ADDITIONAL REQUESTED INFORMATION
Hardware Summary
Server
Lenovo ThinkServer RD550, Single 10 Core Xeon, 256GB of Ram, OS on RAID 1 on 720ix controller.
Server HBA
LSI 9300-8e mpt3sas_cm0: LSISAS3008: FWVersion(12.00.00.00), ChipRevision(0x02), BiosVersion(06.00.00.00)
Disk Shelves
Disk Shelves are Lenovo ThinkServer SA120 with Dual SAS Controllers, Dual Power Supplies cabled in a redundant fashion with 2 path's to each disk.
Disk Shelf Connectivity
The disk shelves are connected via .5 Meter SAS Cables and daisy chained through the shelves with a loop back to the controller at the end.
Drive Information
48 x 2TB SAS Drives Seagate Model # ST2000NM0023 Drives are configured through multipath and each drive has redundant pathways.
Software Summary
Operating System / Kernel
CentOS 7.3 Output from "uname -a" Linux 4.9.9-1.el7.elrepo.x86_64 #1 SMP Thu Feb 9 11:43:40 EST 2017 x86_64 x86_64 x86_64 GNU/Linux
ZFS Tuning
/etc/modprobe.d/zfs.conf is a blank file currently, I haven't tried much here, the sequential write performance seems like it should increase with more disks.

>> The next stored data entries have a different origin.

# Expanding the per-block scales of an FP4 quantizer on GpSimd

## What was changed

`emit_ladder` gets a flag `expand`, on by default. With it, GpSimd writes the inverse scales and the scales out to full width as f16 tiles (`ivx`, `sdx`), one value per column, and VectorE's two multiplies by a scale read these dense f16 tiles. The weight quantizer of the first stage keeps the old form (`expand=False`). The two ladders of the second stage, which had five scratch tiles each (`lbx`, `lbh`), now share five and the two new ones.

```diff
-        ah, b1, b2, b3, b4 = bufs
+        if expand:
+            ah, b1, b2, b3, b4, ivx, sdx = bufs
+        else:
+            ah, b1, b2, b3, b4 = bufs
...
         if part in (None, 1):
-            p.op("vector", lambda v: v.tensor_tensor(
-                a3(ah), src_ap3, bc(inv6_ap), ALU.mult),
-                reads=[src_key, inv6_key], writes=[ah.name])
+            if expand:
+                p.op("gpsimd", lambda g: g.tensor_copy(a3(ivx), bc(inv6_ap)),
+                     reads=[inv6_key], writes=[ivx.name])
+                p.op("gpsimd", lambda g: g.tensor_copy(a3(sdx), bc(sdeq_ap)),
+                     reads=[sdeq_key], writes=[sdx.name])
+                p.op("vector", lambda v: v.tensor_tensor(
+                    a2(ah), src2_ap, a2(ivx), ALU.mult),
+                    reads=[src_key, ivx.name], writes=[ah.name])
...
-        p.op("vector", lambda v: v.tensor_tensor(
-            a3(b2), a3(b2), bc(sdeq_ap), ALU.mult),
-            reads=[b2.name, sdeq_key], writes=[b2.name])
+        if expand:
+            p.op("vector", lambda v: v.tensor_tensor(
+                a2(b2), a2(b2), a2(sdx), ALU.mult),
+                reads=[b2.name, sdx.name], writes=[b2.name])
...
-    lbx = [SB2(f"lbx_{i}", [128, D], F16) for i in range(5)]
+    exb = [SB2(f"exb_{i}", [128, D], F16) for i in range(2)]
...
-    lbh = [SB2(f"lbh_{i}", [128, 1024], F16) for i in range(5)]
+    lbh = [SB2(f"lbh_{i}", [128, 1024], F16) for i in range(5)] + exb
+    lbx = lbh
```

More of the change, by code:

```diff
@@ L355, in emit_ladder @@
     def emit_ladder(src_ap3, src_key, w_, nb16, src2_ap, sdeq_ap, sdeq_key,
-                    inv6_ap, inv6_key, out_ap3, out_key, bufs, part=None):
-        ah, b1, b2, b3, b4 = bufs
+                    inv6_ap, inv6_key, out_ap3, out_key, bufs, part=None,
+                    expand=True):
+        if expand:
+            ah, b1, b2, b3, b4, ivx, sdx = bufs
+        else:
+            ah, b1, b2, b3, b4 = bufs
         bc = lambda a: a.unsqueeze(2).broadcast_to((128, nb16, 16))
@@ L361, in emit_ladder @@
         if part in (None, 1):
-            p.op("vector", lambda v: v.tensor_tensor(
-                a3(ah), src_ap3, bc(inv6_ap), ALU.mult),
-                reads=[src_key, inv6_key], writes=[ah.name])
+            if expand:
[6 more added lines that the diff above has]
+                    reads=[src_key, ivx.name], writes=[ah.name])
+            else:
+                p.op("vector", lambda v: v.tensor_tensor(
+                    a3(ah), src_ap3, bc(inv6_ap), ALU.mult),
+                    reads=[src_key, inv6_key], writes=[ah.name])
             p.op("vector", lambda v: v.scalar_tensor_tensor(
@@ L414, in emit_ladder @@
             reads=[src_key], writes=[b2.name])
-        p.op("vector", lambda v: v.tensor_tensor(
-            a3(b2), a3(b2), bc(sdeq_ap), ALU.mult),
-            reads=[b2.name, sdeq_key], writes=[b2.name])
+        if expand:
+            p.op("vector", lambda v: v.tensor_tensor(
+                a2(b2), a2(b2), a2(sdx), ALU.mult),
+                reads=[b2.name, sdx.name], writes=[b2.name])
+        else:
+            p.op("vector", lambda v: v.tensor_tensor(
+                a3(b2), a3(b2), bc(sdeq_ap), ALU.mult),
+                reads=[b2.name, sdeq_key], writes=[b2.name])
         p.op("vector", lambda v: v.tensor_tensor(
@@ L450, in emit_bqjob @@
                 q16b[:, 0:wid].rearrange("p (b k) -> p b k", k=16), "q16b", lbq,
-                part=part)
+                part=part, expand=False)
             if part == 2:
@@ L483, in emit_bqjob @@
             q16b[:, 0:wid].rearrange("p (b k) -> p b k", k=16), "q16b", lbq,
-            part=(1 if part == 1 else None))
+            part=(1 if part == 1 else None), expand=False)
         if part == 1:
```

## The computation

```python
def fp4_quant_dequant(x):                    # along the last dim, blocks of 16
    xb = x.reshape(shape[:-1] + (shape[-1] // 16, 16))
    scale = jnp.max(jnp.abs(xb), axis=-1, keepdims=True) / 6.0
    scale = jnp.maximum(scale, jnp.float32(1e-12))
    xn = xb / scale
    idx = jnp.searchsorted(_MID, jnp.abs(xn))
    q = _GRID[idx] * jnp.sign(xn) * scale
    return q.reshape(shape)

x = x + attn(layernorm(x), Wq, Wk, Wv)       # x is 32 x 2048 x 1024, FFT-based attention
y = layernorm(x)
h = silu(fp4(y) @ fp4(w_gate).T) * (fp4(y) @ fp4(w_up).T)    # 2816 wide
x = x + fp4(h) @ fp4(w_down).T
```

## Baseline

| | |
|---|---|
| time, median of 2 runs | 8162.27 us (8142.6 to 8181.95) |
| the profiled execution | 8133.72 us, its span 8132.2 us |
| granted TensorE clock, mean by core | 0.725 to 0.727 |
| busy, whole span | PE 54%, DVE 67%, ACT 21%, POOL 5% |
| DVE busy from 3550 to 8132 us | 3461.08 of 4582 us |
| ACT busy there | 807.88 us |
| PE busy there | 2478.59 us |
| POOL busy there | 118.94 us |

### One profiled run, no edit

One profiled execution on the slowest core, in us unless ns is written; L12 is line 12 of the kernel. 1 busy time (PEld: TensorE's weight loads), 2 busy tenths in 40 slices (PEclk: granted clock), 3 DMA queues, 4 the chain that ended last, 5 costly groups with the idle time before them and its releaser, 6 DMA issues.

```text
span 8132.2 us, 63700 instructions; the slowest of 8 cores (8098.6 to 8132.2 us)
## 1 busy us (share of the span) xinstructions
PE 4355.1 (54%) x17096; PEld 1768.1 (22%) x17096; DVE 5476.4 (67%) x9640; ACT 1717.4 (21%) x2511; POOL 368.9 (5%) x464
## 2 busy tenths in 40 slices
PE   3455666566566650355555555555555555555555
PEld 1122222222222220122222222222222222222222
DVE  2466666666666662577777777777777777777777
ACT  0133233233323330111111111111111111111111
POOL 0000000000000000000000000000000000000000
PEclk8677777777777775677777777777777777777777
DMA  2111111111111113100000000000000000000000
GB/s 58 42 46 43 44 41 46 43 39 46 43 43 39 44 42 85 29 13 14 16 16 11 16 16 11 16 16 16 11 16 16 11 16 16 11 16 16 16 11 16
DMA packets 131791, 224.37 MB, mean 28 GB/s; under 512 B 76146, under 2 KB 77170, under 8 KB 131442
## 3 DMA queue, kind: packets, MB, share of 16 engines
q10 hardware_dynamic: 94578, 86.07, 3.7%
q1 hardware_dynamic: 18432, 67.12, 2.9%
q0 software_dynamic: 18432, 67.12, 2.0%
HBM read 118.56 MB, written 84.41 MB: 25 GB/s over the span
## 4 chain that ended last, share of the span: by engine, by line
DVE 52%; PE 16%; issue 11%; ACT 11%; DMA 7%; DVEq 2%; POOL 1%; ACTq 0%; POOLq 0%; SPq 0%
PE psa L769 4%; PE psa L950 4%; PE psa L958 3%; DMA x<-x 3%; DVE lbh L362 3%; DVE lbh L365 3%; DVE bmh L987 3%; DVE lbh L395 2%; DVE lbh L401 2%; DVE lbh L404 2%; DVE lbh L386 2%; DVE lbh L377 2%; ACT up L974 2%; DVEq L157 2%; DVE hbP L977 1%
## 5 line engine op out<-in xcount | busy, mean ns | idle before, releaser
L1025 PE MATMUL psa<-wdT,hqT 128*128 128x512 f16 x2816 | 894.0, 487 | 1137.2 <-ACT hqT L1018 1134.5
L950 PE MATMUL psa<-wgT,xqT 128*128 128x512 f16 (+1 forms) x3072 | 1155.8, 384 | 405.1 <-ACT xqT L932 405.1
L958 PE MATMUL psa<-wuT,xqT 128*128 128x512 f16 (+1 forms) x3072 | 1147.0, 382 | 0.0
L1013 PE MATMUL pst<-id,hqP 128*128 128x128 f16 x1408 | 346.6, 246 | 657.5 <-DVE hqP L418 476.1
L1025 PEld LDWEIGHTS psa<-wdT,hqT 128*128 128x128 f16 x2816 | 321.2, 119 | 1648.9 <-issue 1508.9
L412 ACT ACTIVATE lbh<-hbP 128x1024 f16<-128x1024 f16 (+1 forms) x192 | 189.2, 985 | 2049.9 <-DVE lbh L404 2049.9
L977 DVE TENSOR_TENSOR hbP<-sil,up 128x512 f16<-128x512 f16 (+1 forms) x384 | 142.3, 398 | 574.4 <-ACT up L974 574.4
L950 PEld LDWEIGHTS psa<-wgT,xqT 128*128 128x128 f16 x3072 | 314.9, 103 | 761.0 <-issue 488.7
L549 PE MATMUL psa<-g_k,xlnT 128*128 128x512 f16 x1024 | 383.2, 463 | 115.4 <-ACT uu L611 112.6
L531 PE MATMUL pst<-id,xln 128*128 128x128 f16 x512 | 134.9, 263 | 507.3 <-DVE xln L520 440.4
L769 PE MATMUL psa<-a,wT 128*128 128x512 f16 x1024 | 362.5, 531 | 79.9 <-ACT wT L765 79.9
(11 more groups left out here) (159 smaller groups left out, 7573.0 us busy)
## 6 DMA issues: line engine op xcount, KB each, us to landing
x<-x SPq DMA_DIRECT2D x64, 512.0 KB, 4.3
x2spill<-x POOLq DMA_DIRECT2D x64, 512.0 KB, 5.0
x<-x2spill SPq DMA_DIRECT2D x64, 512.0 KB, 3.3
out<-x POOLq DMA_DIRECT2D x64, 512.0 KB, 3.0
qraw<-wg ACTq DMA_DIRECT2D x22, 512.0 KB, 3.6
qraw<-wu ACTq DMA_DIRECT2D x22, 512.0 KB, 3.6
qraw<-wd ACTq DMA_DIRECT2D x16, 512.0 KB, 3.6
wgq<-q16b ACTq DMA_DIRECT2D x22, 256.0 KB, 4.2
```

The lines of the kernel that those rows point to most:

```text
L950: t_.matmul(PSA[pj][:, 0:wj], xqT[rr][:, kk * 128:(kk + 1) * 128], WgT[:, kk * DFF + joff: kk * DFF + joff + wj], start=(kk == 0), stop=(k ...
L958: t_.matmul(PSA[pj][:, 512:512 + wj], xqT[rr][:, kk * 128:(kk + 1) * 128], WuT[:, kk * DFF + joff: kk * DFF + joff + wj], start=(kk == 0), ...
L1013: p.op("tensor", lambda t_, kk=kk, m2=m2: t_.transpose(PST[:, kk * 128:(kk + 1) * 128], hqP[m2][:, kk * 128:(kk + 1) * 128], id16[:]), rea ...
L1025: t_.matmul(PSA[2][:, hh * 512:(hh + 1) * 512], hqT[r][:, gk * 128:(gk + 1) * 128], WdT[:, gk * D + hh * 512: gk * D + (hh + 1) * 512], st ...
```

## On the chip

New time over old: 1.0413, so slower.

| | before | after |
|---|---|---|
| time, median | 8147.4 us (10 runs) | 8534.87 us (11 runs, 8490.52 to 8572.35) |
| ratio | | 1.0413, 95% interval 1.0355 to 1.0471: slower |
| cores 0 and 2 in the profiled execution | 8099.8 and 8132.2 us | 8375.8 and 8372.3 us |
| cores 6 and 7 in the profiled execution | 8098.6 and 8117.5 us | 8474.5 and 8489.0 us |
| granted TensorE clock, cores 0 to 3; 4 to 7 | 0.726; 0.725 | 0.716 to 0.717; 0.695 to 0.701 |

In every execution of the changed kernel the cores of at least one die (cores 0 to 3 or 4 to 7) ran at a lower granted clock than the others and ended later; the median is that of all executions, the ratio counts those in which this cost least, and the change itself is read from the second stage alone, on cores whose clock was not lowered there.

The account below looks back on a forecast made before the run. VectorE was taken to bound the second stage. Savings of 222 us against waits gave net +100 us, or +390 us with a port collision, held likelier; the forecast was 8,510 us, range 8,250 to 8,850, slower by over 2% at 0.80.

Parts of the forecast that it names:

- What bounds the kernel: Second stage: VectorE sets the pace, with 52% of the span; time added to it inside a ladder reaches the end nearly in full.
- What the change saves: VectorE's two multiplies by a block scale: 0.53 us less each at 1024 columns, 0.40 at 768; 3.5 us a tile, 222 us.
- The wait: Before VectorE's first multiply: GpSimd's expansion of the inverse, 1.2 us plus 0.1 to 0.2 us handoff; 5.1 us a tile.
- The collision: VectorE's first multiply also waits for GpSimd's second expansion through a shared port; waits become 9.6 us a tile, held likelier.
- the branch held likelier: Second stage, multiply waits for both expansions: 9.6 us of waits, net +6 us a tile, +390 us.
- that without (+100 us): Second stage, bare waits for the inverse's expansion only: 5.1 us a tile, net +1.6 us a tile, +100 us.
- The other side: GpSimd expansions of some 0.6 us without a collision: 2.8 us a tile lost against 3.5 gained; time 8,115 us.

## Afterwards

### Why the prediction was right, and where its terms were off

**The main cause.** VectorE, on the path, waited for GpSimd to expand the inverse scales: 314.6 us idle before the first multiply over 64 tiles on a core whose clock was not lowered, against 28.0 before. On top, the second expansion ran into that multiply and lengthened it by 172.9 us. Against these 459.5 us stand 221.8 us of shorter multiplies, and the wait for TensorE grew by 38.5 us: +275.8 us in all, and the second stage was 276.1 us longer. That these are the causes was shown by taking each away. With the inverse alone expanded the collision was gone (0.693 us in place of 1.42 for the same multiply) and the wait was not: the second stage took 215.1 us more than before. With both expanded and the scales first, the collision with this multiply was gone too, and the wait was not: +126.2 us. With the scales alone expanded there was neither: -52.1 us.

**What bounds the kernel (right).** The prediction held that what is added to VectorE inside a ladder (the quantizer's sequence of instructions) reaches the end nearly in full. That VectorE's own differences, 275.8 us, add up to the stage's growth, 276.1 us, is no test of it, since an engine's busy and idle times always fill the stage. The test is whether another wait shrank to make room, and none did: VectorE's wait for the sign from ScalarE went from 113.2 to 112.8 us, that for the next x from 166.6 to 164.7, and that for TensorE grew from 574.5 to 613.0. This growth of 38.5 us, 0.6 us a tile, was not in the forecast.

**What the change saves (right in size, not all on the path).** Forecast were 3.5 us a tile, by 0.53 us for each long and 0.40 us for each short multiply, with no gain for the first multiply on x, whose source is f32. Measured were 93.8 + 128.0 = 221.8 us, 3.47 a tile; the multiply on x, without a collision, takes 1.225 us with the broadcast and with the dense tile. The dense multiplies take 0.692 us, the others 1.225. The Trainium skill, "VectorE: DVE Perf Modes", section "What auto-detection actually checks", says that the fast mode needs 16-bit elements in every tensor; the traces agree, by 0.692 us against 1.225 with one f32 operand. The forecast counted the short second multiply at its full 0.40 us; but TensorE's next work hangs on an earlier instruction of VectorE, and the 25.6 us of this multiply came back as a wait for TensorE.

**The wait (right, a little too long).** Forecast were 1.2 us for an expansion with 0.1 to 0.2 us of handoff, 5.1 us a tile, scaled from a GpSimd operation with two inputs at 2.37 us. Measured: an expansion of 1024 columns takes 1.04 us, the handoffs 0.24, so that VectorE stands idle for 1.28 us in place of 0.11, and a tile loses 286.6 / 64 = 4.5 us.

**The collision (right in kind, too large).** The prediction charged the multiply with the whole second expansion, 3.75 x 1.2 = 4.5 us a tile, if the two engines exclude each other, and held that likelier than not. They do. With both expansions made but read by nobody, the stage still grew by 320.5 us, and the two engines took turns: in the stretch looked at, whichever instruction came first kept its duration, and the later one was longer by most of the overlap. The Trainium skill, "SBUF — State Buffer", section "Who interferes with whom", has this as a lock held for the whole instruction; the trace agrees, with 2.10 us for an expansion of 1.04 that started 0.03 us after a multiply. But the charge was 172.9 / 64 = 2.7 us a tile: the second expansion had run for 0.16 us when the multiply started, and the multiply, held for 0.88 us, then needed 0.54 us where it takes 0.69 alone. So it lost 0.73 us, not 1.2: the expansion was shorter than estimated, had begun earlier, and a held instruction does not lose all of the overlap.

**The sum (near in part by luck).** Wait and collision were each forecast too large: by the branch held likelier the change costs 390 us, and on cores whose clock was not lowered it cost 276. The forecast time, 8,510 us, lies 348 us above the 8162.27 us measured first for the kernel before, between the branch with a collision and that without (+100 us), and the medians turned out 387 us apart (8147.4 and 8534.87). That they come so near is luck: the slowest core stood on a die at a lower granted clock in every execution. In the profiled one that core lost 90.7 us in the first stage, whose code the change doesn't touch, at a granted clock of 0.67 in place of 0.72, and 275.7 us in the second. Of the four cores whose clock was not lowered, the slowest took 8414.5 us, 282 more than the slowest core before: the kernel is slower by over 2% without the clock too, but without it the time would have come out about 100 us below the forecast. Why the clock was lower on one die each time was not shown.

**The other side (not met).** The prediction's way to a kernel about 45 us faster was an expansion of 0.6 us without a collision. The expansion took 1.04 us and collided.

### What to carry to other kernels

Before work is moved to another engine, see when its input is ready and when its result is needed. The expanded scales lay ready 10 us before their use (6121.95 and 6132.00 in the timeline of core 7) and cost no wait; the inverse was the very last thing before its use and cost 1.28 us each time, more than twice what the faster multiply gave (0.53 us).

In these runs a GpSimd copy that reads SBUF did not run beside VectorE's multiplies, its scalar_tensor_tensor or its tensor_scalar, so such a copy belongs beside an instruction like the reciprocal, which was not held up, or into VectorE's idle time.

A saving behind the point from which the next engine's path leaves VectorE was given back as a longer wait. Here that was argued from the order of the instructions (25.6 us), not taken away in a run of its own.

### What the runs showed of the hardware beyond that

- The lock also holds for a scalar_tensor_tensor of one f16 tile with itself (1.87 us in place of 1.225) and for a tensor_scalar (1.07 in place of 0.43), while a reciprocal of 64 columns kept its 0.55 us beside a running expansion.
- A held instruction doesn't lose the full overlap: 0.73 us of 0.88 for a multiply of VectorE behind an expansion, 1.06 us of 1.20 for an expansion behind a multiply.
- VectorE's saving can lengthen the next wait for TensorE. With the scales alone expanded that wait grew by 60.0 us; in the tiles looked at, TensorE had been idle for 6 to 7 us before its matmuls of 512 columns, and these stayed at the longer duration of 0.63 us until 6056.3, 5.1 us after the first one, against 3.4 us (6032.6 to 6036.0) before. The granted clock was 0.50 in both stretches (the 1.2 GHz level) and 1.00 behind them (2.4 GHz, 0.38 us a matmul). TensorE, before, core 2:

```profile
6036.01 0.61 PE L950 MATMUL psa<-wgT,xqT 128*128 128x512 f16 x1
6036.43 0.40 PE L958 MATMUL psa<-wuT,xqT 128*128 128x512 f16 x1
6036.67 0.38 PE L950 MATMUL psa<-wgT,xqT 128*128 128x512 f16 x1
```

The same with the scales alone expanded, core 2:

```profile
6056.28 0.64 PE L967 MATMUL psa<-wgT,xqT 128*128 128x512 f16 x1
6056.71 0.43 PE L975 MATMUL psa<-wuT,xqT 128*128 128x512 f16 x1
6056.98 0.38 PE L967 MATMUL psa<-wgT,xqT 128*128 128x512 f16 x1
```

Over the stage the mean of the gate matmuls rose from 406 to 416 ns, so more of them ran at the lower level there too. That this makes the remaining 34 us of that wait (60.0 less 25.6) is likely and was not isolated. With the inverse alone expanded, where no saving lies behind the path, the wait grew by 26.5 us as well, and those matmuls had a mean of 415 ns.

The specification for an LSI 9300-8e HBA quotes 12Gb (Gigabit) throughput for connected storage. (https://docs.broadcom.com/docs/12353459) You multiply up that figure with the bandwidth getting ~9600MB/sec. overall throughput.
Is there an overall I/O queue depth setting for the HBA (driver) in the OS that is throttling your I/O? This still wouldn't explain how the bandwidth is halved so accurately.
Your figures would make a lot of sense if only a 'single path' or link is working for the SAS connection - is there any (bizarre) way only one link out of eight could be working? I am not aware of how wide or narrow SAS 'ports' (which are virtual rather than physical objects) are configured from 'phys' and if the HBA isn't talking to your disk shelf is there a fallback configuration option that might allow this?